魂の流れは、辺りを微かに明るくしている。沼の水面や、男の脂ぎった顔、男の子のうるんだ瞳を、闇から浮かび上がらせた。

リン、……、リン。鈴の音が聞こえてきた。

男は釣竿を立てた。

「よし、かかったぞ!」

「記憶」は釣られまいと沼の中で抵抗する。竿がしなり、糸が張る。水面が激しく波立つ。

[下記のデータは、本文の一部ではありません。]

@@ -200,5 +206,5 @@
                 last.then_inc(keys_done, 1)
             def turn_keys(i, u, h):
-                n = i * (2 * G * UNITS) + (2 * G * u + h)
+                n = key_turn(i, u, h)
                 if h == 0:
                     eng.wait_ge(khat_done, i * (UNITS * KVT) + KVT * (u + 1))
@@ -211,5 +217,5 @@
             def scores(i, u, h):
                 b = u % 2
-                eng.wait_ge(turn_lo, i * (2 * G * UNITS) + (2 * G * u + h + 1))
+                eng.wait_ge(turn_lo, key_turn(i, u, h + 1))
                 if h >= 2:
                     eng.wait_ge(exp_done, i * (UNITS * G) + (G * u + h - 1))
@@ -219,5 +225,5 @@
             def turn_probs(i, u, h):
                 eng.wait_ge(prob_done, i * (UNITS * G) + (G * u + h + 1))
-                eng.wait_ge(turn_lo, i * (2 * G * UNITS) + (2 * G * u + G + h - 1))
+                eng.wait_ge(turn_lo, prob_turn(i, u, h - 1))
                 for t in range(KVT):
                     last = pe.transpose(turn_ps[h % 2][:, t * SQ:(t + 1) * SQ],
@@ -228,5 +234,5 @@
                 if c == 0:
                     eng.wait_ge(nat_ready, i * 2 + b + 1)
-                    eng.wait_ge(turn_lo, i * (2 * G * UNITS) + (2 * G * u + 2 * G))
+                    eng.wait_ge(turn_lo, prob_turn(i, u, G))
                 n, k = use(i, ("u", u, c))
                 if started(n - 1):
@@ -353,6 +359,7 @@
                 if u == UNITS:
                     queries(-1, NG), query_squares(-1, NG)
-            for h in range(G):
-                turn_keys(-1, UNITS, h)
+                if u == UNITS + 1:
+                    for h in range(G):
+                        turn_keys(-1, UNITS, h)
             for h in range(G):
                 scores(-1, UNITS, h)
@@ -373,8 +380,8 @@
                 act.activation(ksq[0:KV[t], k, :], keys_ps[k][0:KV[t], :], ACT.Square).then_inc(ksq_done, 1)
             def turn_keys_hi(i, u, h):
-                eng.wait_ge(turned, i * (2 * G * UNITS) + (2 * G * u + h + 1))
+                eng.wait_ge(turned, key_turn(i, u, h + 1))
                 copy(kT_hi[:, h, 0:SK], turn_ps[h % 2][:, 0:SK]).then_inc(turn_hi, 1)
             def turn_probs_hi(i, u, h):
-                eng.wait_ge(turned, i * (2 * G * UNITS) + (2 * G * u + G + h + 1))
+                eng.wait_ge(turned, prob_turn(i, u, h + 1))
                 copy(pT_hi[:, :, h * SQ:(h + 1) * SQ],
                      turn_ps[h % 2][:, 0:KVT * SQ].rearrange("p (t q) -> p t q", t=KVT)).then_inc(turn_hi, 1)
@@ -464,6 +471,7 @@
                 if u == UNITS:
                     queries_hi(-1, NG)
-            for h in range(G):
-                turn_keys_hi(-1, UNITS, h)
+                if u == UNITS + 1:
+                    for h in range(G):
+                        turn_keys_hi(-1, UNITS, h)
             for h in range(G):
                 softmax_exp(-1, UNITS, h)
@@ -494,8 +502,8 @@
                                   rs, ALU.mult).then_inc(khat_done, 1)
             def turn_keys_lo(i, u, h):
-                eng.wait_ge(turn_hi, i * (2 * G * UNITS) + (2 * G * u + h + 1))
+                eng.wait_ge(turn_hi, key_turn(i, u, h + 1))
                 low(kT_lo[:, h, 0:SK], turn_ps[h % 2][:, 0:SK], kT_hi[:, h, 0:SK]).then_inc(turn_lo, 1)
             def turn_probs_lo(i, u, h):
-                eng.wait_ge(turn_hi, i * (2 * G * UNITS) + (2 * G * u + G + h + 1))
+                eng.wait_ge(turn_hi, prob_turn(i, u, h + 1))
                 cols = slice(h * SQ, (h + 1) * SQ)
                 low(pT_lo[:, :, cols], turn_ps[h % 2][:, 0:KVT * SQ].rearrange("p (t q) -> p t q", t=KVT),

「おい、こら。抵抗するんじゃない。お前のご主人が待っているぞ」

男は一気に「記憶」を沼から振り上げた。

「よし、釣れたぞ」

この瞬間が、一番達成感を感じる時でもあり、また寂しい時でもある。記憶の内容は本人にしか見えない。男には何も分からない。

でも、今回は違った。

釣った記憶が男の頭へ飛び込んできた。

 

川に反り立つ岩の上に男がいる。

手には釣り竿を持っていた。竿から川へ糸が垂れている。水面から顔を出していたウキが、沈んだ。

「よっと」

条件反射で男は竿を立てた。手ごたえがあった。何かがかかった。

「大きいな」と、男は呟いた。竿を握る手に汗がにじむ。心臓の鼓動が早くなった。波立つ水面から、獲物の背が見えた。大鯉だ。

「よし!」と、男は叫んだ。

「お父さん。魚、釣れた?」

男の子が隣で言った。

誰だ。

いや、おれはこの子を知っている。忘れた記憶を釣って欲しいと頼みにきた子だ。でも、いま横にいるのは、その子よりも小さい。

「マコト」

男の口から名前が出た。

この子の名前は「誠人」。

おれの息子だ。

どうして忘れていたんだ。

「言っただろ。お父さんは釣りの天才なんだ。ずっと昔から、魚に糸を切られたことはないんだよ」

自然に言葉が出た。

「だから。この針はずっと昔から使ってる」

釣った鯉から外した針は、銀色が眩しい鋭い針だった。

 

「大きくなったな、誠人」

男は目を開けて、男の子に言った。その目から、涙が溢れていた。そして、男の子を抱きしめた。

幼い子どもを残して死んでしまった。

つらかった。だから記憶から消してしまっていたのか。情けない。忘れたら、この子が可哀そうじゃないか。

「ごめん、誠人。お父さん、全部思い出したぞ」

「ごめんなさい。ぼくも、忘れそうだった」

誠人を抱きしめる力が強くなった。

「あと、どれくらいここにいられるんだ?」

「夜が明けるまで」

「それまでここ釣りをしよう」

忘れない思い出をつくろう。

夜が明けるまで、二人の声が「記憶の沼」に響いていた。